Guest post by Joshua Rovner
This week the New York Times reported on complaints that the military is altering intelligence estimates in the war against ISIS. According to the Times, civilian analysts in the Defense Intelligence Agency (DIA) claim that officials in U.S. Central Command (CENTCOM) have been “improperly reworking” their conclusions in order to present a picture of optimism and progress. While the report is does not contain much detail, critics have already concluded that it is a clear case of politicization. Administration supporters are whitewashing intelligence, they say, rather than face the fact that the administration’s strategy is failing.
Politicization has serious consequences. It skews current intelligence reports and inhibits later reassessment. Episodes of politicization also poison relations between policymakers and intelligence agencies for years after the fact, as happened after a major intelligence-policy breakdown during the Vietnam War. So the claim about doctoring intelligence on ISIS is a serious allegation. Is it true?
At first glance the case does resemble the so-called “order of battle” affair in Vietnam, when the Johnson administration pressured intelligence officials to go along with optimistic military estimates about the size of the enemy. Then as now, the controversy surrounded the knotty question of trying to count insurgents in an ongoing war. And much like current events, civilian intelligence officials accused the military of fudging the numbers to support the hope that a strategy of attrition would slowly destroy the enemy’s ability to resist.

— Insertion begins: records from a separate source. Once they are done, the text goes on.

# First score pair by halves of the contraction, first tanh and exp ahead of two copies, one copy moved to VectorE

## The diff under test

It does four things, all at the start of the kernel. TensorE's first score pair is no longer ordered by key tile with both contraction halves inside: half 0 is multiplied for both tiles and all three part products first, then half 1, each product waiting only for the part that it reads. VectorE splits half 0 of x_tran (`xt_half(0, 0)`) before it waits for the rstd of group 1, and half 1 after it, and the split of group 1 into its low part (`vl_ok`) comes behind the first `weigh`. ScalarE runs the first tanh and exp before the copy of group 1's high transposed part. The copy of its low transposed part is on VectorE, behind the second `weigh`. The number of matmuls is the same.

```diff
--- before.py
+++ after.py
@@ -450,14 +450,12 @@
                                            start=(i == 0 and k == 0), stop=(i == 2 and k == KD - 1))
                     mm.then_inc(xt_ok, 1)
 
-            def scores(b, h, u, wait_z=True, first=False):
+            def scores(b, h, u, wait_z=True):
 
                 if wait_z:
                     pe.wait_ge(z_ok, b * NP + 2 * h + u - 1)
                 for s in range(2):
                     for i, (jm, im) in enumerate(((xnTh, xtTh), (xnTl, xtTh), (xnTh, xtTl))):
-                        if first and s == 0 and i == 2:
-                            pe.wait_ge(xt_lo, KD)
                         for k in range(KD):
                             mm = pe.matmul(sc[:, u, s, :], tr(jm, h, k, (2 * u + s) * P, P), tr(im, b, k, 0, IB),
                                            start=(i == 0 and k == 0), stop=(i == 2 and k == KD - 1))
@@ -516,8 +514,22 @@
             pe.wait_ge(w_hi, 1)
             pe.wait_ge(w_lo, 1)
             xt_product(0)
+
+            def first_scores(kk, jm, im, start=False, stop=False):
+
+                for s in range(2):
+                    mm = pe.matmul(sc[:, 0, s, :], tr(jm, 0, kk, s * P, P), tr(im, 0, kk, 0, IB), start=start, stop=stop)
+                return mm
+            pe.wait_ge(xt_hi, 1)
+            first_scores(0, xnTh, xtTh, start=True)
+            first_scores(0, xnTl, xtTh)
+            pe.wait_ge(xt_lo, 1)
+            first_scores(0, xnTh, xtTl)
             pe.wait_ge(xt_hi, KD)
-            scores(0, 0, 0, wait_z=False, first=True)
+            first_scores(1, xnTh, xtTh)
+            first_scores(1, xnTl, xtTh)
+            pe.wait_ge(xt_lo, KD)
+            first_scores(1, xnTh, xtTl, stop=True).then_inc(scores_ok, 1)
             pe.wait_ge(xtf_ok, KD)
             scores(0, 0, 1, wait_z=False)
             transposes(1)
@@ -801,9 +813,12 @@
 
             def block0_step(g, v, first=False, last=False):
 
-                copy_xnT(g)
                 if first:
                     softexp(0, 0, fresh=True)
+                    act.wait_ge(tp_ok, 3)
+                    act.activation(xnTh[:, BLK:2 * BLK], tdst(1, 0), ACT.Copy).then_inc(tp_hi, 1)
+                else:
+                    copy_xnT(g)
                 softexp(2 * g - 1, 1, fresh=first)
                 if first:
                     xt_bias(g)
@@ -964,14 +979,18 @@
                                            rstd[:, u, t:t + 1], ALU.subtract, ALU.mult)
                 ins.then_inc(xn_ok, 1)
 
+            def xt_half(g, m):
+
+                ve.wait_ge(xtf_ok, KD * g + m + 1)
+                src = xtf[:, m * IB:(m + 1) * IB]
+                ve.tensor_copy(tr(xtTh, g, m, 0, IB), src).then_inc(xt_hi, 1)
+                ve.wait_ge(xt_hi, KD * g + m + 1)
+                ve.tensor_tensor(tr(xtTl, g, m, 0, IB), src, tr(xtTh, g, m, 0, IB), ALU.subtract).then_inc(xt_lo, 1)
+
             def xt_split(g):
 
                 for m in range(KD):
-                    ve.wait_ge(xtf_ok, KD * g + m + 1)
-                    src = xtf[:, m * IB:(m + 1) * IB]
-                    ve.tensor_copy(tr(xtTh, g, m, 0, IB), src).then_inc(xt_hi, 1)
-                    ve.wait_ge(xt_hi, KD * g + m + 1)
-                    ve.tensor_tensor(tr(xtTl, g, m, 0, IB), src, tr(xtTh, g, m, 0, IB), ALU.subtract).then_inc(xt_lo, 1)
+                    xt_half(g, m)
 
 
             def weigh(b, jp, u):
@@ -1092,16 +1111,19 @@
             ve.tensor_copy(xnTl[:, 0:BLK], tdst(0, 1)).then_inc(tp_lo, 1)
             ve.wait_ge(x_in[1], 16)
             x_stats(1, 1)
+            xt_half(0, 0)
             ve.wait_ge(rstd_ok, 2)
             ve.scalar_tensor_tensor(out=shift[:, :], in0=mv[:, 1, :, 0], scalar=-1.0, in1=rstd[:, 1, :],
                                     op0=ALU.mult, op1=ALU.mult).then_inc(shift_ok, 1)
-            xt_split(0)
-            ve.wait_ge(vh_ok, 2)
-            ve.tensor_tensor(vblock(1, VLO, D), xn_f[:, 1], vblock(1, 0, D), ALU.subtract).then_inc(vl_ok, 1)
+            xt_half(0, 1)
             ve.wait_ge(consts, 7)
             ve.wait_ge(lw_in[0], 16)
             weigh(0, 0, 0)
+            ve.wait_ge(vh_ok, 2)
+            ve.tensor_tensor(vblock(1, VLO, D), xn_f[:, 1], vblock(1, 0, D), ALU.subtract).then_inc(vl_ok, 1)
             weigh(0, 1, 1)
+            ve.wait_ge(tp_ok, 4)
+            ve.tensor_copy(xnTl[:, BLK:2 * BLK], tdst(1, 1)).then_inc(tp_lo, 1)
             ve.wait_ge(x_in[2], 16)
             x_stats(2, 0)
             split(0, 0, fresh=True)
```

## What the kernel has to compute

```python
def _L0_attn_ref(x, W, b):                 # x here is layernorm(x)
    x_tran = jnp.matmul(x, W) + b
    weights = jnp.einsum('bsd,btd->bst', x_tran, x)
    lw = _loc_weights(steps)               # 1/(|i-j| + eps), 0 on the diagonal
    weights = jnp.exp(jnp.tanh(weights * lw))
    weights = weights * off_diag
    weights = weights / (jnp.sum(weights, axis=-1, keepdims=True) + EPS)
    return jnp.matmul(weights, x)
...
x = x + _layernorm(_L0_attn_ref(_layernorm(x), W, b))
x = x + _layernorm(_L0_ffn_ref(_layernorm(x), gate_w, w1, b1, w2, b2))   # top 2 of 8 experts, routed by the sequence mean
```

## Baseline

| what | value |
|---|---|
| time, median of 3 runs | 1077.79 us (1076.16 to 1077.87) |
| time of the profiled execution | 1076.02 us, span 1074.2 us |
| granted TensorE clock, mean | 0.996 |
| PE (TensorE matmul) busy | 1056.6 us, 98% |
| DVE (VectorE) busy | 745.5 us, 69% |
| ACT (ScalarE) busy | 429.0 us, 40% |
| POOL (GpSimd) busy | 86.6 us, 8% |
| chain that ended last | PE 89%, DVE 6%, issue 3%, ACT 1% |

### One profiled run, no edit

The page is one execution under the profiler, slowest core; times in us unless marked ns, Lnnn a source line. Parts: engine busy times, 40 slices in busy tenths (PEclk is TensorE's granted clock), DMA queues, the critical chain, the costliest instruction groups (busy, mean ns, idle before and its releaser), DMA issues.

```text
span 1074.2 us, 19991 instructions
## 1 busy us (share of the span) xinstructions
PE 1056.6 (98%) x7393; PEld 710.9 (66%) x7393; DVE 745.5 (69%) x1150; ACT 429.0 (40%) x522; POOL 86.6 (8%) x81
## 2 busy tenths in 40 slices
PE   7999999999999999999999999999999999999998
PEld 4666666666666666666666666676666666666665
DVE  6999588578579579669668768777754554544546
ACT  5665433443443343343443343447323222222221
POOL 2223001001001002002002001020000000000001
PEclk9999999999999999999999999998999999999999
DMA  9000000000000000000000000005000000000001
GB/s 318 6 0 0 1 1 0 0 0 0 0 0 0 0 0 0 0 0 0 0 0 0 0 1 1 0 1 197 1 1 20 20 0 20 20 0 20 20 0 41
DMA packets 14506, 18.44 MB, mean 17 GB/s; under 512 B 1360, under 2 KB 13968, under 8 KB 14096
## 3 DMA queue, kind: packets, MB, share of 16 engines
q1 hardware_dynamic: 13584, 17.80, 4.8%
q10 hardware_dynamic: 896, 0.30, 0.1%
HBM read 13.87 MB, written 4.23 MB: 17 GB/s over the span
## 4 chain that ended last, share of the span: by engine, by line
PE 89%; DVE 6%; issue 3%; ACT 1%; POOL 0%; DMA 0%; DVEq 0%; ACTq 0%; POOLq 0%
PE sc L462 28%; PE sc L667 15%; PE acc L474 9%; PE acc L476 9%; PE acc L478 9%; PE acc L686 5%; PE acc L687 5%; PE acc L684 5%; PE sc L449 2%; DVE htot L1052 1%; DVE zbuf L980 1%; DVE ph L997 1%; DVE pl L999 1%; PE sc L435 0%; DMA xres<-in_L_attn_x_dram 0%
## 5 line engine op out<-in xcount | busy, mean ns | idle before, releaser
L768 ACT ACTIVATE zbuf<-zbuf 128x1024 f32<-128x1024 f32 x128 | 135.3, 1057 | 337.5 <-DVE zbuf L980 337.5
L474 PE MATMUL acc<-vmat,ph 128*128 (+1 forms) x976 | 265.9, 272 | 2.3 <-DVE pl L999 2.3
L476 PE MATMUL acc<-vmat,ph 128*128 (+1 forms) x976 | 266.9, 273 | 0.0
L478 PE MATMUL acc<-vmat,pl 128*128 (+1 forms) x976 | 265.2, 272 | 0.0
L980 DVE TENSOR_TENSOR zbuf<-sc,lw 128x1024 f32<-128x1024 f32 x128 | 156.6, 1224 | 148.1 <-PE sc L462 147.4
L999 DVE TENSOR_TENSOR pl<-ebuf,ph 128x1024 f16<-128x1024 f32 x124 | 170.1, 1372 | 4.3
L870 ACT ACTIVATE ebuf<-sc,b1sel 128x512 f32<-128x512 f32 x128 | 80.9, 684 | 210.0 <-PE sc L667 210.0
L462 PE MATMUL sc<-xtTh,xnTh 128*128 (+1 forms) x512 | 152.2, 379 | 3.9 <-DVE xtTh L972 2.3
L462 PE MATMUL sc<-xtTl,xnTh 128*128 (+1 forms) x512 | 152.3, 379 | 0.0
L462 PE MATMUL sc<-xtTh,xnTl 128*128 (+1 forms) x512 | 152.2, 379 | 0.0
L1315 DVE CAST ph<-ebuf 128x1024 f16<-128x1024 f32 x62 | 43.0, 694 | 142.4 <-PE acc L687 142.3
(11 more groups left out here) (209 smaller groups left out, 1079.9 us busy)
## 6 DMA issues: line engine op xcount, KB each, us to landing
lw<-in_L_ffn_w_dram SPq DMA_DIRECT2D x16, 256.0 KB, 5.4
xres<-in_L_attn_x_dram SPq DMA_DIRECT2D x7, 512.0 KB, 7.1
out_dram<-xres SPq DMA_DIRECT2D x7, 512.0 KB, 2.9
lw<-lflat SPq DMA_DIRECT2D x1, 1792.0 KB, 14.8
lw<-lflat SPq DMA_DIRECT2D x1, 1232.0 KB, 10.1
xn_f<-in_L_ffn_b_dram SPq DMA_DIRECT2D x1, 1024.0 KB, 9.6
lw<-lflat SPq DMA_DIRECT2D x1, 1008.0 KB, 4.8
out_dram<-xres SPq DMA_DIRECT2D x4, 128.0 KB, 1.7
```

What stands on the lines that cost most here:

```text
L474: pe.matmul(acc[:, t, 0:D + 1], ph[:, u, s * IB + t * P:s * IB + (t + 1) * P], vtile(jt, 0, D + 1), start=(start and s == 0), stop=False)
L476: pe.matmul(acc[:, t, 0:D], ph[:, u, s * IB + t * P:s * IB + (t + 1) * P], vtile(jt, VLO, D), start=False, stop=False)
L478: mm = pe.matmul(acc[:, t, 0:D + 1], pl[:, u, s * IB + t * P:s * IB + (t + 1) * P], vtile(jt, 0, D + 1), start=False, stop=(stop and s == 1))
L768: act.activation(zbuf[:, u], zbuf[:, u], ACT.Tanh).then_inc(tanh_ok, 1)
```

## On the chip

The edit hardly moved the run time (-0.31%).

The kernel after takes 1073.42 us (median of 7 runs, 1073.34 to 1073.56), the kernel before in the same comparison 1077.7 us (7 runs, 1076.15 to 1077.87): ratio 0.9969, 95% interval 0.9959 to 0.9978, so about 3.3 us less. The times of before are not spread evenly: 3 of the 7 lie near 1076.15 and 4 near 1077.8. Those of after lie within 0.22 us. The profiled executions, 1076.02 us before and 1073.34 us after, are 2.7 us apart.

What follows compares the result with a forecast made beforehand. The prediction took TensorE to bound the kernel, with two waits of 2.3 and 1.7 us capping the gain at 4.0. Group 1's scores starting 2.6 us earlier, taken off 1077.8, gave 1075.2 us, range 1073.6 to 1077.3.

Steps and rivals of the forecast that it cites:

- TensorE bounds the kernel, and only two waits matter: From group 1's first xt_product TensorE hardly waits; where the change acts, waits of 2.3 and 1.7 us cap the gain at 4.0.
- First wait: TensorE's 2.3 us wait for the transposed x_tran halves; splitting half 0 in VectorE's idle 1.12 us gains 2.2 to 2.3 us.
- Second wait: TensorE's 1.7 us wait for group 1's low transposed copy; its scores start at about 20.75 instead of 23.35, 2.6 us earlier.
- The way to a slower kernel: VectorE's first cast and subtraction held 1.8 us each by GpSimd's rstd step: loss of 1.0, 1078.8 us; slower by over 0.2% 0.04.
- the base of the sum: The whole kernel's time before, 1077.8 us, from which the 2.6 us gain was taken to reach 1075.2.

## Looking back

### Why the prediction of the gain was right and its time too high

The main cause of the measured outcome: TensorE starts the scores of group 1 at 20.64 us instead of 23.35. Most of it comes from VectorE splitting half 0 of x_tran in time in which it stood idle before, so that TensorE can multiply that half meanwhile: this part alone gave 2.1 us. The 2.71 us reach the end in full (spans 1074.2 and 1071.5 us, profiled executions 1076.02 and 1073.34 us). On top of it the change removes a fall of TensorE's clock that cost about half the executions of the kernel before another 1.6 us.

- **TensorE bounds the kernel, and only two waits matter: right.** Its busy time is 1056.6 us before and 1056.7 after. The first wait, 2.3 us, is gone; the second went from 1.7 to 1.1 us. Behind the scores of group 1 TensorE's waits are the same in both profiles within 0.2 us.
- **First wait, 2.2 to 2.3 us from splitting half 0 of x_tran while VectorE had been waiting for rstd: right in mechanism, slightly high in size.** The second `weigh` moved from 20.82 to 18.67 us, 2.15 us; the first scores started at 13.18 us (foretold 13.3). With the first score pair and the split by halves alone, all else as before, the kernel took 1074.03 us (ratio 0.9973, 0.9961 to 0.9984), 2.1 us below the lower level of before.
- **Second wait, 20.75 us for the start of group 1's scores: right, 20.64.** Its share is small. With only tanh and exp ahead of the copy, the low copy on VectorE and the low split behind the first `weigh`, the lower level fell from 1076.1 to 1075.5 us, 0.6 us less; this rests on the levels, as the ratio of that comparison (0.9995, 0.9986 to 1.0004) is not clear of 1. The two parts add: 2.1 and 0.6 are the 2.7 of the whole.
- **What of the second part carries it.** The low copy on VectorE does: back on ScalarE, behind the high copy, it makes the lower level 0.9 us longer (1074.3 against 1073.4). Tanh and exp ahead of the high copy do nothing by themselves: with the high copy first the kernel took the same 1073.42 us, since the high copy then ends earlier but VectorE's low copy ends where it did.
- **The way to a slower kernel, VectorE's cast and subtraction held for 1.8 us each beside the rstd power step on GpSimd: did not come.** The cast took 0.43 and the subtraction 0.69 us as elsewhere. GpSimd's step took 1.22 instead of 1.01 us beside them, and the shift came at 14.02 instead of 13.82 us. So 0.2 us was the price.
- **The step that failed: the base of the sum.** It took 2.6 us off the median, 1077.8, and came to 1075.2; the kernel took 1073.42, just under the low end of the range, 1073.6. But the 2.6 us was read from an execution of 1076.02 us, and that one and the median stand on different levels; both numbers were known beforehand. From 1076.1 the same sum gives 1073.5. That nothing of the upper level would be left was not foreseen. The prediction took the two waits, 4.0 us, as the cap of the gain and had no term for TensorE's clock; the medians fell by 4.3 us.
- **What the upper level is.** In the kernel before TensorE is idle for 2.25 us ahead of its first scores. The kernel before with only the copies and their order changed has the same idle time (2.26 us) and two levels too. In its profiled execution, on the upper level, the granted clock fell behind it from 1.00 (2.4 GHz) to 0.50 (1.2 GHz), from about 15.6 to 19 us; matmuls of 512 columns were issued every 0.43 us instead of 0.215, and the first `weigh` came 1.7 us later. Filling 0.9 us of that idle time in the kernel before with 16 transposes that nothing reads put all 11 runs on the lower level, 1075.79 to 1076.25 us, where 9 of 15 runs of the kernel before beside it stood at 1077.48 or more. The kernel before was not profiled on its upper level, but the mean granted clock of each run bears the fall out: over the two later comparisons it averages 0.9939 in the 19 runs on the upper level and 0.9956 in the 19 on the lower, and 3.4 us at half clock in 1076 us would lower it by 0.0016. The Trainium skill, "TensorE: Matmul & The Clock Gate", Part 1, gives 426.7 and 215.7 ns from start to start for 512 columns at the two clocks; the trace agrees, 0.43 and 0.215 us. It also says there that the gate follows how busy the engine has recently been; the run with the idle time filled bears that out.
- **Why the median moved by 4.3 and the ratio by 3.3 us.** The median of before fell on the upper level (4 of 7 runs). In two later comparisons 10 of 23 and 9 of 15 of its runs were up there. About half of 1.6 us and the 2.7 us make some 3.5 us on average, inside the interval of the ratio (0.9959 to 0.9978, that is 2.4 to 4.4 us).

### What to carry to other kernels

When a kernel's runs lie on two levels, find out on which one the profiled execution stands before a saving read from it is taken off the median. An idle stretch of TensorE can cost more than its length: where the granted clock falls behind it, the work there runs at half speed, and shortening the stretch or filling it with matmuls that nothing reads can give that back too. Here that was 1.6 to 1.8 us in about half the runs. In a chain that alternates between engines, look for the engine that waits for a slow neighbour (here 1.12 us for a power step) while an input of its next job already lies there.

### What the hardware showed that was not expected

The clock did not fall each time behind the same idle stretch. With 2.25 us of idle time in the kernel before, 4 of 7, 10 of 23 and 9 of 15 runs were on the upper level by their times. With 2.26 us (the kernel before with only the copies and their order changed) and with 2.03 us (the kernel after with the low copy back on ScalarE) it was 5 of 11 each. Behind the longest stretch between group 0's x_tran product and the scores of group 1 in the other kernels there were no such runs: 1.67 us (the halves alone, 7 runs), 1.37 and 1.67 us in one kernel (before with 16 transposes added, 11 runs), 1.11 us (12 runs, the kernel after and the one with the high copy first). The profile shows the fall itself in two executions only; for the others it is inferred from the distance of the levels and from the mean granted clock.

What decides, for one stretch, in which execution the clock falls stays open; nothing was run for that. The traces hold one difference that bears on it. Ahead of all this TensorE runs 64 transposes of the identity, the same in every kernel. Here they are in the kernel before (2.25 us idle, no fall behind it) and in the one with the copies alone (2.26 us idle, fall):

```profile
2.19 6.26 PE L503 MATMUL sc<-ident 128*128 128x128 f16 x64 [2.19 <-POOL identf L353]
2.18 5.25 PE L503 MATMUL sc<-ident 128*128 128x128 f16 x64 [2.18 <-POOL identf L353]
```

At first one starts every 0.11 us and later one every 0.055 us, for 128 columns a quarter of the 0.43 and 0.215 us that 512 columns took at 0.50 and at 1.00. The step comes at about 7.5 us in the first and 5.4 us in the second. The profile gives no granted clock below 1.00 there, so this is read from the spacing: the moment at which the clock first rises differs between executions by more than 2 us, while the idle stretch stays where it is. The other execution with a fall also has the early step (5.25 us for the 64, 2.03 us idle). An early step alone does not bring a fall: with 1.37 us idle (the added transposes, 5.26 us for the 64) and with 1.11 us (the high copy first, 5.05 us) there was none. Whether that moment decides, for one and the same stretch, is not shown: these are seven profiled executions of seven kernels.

But there are limits to the analogy. The Vietnam controversy was particularly intense because White House rhetoric seemed incongruous with events in the battlefield. Indeed, the Johnson administration launched an intensive public relations campaign to demonstrate that its strategy of attrition was succeeding the same year that congressional and public opinion swung against the war. When it learned that CIA estimates called that strategy into question, administration officials leaned on the intelligence community to go along with military estimates.
While there is certainly dissatisfaction with the war against ISIS, it is hardly dominating the headlines. This is not surprising, given that no Americans have died from enemy fire since the air campaign began last summer. And while the U.S. goal in Vietnam was straightforward – the preservation of a non-communist government in Saigon – the same cannot be said about the war today. President Obama’s stated goal is to “degrade and ultimately destroy” ISIS by killing its fighters and starving the group of resources, but he has also argued that victory requires the emergence of a stable and inclusive government in Iraq and a regime change in Syria. It is unclear that the administration has the desire to seriously pursue these goals, given the president’s reluctance to commit ground troops to either country.
What do these differences have to do with politicized intelligence? My research finds that leaders are more likely to manipulate estimates when they make strong policy commitments in the face of substantial domestic opposition. In these circumstances, as was the case in the Vietnam era, they have incentives to enlist intelligence to help win domestic political battles. But when policy commitments are uncertain and opposition is weak or unfocused, they have less need to lean on intelligence. That may be why there is no evidence that the administration is involved in the alleged dispute between DIA and CENTCOM.
So if this not a clear case of top-down politicization, what is it? While we can only speculate given the lack of detail in the Times piece, the story appears similar to a recent controversy over intelligence in Afghanistan. In 2011, then-CIA director Gen. David Petraeus tried to modify the assessment process to give more weight to the opinions of troops in the fight. The argument was that soldiers had the benefit of more current information, which meant that they were able to see signs of progress that were invisible to CIA analysts in Langley. At the time, Gen. Petraeus was cautiously optimistic that the surge in Afghanistan had produced “fragile but reversible” gains against the Taliban. The CIA was apparently less sanguine, and some analysts suspected that his proposal was an unsubtle way of forcing them to support his view.
A similar fight among bureaucracies might be going on today. Perhaps officials are letting their policy preferences affect their conclusions, even to the point of violating standard procedures for writing and editing intelligence reports. Such mischief could come from either direction. CENTCOM might be manipulating draft reports to paint an unrealistically rosy picture of progress in the war, as critics suspect. But it is also possible that DIA analysts are exaggerating their pessimism to feed the narrative that ISIS is winning and that the United States must do much more.
Of course, there is a more mundane explanation. This story may not be about politicization at all. Rather, it might be about analysts with different measurement criteria talking past each other. If CENTCOM is satisfied that the air campaign is killing significant numbers of ISIS fighters without risking U.S. troops, then it might reasonably view the effort so far as a success. But if DIA analysts believe that success requires recapturing ISIS-held territory and signs of political progress in Iraq and Syria, then its conclusions will obviously be more negative. Since the administration’s definition of victory is open to multiple interpretations, it would not be surprising to learn that analysts are making up their own.
Joshua Rovner is the John Goodwin Tower Distinguished Chair of International Politics and National Security, Associate Professor of Political Science, and Director of Studies at the Tower Center for Political Studies at Southern Methodist University.